Cysteine proteases: Use a cysteine in their active site (e.g., caspases).
Aspartyl proteases: Use an aspartate in the active site (e.g., renin, HIV proteases).
Metalloproteases: Contain a divalent cation (usually zinc) in the active site (e.g., matrix metalloproteases).
Enzymes and Activation Energy
Enzymes lower the activation energy required for a reaction by increasing the probability a particular reaction will occur.
Reactions still require an input of energy to occur.

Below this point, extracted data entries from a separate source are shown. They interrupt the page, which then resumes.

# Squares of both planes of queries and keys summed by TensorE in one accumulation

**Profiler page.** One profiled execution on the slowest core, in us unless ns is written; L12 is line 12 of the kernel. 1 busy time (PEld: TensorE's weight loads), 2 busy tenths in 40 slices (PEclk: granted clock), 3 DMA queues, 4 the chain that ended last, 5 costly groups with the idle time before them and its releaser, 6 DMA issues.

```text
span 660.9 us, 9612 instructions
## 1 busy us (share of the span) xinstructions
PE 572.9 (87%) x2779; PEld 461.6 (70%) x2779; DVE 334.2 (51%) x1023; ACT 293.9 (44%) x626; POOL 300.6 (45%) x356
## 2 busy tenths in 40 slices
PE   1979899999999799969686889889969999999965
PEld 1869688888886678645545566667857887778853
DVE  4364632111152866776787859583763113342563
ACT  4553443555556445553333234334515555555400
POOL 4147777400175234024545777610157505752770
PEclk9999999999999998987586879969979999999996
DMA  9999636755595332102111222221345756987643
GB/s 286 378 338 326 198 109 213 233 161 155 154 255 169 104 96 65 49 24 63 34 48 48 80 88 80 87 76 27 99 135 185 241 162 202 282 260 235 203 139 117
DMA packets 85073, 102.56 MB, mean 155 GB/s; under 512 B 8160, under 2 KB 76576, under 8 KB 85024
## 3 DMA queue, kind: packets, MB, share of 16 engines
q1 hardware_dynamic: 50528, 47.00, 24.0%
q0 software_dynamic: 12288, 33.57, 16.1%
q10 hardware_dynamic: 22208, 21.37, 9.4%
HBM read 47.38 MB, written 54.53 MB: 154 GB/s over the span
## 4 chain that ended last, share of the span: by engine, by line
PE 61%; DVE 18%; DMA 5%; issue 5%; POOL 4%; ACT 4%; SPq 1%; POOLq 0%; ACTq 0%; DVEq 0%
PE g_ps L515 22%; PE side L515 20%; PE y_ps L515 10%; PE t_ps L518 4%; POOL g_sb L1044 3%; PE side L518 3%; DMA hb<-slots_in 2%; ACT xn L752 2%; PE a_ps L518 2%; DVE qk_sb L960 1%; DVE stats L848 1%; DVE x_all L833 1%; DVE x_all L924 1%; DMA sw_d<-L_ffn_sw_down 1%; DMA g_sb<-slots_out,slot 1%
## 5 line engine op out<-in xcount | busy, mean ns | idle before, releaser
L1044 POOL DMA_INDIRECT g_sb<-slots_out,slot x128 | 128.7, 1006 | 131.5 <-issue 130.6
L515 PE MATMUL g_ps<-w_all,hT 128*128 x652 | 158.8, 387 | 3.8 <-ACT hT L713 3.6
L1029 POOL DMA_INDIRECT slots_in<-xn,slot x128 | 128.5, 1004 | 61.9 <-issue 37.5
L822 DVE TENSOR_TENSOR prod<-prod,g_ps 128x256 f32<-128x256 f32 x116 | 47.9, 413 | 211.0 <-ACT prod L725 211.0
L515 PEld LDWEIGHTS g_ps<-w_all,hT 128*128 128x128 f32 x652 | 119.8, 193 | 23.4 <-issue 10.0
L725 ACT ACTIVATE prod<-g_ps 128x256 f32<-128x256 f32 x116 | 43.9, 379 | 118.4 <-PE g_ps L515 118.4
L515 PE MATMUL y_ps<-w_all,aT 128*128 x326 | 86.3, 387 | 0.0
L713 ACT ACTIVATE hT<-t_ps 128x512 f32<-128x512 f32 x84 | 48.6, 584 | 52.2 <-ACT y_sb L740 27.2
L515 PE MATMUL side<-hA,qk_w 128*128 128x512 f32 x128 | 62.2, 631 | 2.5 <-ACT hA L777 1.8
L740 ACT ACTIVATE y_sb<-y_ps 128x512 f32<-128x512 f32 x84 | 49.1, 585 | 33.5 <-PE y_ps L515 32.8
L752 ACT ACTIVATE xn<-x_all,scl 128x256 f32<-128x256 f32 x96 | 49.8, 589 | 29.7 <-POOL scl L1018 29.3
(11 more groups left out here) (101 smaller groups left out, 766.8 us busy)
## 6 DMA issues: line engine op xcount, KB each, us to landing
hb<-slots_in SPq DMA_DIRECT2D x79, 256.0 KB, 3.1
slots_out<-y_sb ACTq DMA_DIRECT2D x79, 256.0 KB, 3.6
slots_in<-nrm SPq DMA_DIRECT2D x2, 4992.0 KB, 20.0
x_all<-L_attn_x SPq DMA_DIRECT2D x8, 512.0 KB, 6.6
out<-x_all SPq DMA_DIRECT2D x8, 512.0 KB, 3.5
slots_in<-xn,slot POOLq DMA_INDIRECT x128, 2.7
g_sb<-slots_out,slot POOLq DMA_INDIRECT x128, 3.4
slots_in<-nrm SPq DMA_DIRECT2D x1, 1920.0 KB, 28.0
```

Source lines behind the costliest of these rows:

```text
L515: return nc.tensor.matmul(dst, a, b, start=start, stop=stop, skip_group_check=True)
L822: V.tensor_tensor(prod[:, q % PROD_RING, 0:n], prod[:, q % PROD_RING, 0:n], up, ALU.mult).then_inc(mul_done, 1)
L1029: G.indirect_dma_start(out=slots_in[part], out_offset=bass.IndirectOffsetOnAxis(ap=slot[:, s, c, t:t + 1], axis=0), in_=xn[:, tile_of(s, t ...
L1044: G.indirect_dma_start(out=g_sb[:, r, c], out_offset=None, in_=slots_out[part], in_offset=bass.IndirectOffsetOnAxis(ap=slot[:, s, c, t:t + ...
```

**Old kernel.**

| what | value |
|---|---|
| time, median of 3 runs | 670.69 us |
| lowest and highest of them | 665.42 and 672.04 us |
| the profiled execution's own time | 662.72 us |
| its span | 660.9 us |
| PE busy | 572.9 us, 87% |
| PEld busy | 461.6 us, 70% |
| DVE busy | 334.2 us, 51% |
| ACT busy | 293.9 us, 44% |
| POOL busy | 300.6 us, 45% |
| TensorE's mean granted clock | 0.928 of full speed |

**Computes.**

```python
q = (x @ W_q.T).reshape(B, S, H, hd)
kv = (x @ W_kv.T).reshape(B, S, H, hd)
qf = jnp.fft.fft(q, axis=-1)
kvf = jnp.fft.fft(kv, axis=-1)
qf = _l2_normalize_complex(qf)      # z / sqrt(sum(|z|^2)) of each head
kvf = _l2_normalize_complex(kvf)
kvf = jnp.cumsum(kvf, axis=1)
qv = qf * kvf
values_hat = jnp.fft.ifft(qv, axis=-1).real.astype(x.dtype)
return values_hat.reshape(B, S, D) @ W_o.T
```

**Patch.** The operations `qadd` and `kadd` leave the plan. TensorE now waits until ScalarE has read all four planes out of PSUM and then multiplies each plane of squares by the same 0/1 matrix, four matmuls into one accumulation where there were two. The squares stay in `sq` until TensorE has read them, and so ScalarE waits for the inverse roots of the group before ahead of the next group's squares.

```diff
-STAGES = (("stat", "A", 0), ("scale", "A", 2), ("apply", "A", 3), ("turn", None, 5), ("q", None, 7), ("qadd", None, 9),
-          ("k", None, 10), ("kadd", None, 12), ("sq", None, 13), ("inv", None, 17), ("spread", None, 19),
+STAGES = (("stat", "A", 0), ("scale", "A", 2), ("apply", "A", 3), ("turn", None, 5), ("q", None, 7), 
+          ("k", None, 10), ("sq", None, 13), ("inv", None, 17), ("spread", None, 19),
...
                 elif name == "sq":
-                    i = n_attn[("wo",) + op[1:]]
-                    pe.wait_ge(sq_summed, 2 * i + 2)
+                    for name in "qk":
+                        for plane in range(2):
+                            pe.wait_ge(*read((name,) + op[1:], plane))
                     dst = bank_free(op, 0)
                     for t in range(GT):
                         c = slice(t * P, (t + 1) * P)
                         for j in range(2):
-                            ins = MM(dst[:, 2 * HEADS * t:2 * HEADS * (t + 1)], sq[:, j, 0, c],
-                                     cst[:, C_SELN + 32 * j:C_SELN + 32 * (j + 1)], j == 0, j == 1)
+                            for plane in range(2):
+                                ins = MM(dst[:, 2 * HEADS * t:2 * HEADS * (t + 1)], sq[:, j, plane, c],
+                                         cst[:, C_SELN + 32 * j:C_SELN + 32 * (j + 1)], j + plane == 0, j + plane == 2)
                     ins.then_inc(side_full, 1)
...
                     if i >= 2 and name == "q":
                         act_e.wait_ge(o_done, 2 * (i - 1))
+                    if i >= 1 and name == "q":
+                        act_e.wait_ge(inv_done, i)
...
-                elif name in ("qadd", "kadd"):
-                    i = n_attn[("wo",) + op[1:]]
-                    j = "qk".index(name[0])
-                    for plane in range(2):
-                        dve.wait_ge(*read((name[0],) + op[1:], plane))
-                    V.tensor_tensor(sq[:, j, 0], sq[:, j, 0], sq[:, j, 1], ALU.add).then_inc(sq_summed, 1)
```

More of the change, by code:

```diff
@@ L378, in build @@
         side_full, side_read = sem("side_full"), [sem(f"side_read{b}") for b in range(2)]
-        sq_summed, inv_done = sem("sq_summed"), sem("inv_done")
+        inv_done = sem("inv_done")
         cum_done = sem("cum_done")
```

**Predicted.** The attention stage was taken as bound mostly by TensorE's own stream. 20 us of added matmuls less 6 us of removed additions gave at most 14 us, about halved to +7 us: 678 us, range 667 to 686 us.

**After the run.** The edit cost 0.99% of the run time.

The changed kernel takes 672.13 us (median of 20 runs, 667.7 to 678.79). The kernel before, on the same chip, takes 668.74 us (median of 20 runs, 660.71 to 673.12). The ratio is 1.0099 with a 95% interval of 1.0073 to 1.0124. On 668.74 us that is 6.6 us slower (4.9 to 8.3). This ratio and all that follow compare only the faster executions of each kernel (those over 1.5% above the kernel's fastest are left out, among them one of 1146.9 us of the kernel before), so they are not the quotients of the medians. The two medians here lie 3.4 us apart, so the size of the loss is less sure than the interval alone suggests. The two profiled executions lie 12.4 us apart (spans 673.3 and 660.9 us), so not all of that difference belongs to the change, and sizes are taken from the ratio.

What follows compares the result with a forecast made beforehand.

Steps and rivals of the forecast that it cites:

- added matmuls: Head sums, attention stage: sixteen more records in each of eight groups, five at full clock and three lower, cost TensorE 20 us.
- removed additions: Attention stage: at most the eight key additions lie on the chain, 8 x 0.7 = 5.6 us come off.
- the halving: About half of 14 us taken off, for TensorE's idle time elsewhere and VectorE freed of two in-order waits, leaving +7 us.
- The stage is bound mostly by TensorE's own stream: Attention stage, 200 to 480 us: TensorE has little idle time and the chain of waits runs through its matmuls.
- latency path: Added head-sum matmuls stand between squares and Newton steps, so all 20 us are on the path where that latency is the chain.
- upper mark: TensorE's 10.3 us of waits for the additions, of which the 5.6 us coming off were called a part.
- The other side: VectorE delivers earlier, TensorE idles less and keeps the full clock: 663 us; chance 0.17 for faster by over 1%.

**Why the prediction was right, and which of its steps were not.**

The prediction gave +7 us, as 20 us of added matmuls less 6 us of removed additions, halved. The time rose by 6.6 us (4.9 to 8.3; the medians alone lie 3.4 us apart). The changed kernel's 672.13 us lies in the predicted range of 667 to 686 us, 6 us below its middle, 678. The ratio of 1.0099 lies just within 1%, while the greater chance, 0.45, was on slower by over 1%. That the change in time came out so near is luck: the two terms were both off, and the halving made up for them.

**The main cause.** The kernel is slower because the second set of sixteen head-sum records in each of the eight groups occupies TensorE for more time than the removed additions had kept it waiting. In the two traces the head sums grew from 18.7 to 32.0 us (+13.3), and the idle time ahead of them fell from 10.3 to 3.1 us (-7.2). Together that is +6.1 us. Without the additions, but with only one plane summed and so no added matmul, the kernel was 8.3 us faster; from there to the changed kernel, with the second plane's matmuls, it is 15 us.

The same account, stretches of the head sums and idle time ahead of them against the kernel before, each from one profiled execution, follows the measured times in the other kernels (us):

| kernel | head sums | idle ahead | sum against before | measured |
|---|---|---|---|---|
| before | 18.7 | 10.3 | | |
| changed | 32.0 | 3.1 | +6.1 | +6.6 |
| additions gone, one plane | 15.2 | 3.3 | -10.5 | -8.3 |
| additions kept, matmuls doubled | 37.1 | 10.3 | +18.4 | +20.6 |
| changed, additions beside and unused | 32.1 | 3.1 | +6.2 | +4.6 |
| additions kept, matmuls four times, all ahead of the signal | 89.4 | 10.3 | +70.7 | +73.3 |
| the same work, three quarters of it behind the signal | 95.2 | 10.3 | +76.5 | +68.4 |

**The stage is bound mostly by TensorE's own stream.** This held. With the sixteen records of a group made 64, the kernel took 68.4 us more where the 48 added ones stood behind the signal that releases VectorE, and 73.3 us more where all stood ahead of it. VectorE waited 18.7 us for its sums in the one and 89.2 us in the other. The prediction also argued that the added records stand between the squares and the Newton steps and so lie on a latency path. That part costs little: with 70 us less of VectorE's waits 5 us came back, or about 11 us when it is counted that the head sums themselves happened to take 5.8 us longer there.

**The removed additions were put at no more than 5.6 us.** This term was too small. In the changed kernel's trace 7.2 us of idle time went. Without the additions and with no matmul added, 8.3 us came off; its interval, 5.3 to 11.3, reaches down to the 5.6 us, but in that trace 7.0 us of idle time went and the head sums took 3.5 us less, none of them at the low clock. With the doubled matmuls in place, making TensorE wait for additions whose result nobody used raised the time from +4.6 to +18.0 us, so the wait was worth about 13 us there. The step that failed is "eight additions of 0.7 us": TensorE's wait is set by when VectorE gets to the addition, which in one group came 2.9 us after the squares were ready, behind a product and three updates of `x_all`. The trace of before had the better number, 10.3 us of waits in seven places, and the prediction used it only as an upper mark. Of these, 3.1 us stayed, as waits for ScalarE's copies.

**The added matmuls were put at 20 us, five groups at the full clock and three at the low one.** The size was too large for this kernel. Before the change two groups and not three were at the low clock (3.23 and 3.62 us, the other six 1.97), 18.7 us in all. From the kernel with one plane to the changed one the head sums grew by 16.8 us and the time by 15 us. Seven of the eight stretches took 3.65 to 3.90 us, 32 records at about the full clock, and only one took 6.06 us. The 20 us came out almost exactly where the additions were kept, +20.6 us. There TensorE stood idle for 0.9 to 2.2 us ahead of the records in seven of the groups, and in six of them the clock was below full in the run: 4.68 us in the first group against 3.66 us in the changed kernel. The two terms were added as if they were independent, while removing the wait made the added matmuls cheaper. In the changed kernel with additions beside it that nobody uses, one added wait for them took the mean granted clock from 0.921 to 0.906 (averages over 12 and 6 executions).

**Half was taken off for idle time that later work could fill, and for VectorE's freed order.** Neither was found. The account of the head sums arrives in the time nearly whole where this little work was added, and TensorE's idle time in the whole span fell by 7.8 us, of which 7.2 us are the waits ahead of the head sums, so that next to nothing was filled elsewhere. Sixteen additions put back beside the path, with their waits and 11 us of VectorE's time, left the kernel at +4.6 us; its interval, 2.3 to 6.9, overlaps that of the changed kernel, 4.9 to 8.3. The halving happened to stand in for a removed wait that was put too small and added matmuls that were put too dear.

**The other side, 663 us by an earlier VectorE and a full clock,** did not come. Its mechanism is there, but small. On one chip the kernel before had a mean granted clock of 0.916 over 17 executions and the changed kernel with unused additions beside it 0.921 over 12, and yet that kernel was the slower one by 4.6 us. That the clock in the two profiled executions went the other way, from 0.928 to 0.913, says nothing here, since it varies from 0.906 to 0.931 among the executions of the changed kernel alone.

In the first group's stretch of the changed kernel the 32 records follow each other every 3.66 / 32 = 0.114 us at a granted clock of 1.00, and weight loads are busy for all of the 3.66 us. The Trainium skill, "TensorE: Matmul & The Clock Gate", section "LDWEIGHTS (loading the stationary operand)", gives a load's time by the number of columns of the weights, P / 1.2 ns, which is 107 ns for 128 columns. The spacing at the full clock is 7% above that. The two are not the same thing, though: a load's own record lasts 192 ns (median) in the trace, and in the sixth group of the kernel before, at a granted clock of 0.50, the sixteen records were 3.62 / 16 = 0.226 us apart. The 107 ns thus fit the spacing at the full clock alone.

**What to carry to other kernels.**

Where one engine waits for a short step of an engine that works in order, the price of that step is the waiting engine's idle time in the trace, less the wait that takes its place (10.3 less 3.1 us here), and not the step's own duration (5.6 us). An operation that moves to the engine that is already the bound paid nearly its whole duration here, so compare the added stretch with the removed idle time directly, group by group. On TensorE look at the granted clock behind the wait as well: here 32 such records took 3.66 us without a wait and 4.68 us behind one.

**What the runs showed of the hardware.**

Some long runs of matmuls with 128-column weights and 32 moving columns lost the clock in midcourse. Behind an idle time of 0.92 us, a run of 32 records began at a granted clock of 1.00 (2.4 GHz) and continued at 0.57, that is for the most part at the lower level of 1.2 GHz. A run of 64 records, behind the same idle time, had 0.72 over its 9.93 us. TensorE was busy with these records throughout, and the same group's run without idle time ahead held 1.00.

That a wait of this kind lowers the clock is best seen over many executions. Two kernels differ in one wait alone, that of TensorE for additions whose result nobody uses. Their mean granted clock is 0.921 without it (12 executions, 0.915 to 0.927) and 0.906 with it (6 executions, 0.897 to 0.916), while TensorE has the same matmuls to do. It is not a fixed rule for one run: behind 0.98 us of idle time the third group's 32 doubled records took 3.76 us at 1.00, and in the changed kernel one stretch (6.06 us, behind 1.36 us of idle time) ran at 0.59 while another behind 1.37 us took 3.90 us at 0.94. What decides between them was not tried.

Enzymes reduce the activation energy without altering the net free energy change of the reaction.
Exergonic Reactions
Some enzyme-catalyzed reactions are exergonic (release energy).
The free energy change (\Delta G) is negative.
The energy level of the product is lower than that of the substrate.
Formation of the activated intermediate (transition state) requires net energy input.
Transition State and Equilibrium
The highest energy intermediate is the transition state.
Enzymes catalyze both forward and reverse reactions.
The net effect is an equilibrium between the two reactions.
The relative rates of the two reactions depend on the difference in \Delta G between reactants and products.
Factors Affecting Reaction Direction
The free energy change \Delta G of any reaction depends on the actual concentrations of substrates and products.
Depending on specific conditions, a reaction can run forward or backward.
Some reactions (e.g., lactate dehydrogenase) are readily reversible, depending on concentrations of lactate, NAD^+, pyruvate, and NADH.
Enzymes increase the rate of the reaction but do not alter the equilibrium.
Reactions are essentially irreversible under physiological conditions when the equilibrium completely favors one set of products or when one of the products is rapidly removed.
Endergonic Reactions
Endergonic reactions have a \Delta G > 0 and require a net input of energy.
Endergonic reactions occur at a significant rate only when coupled to other reactions that provide energy (exergonic reactions).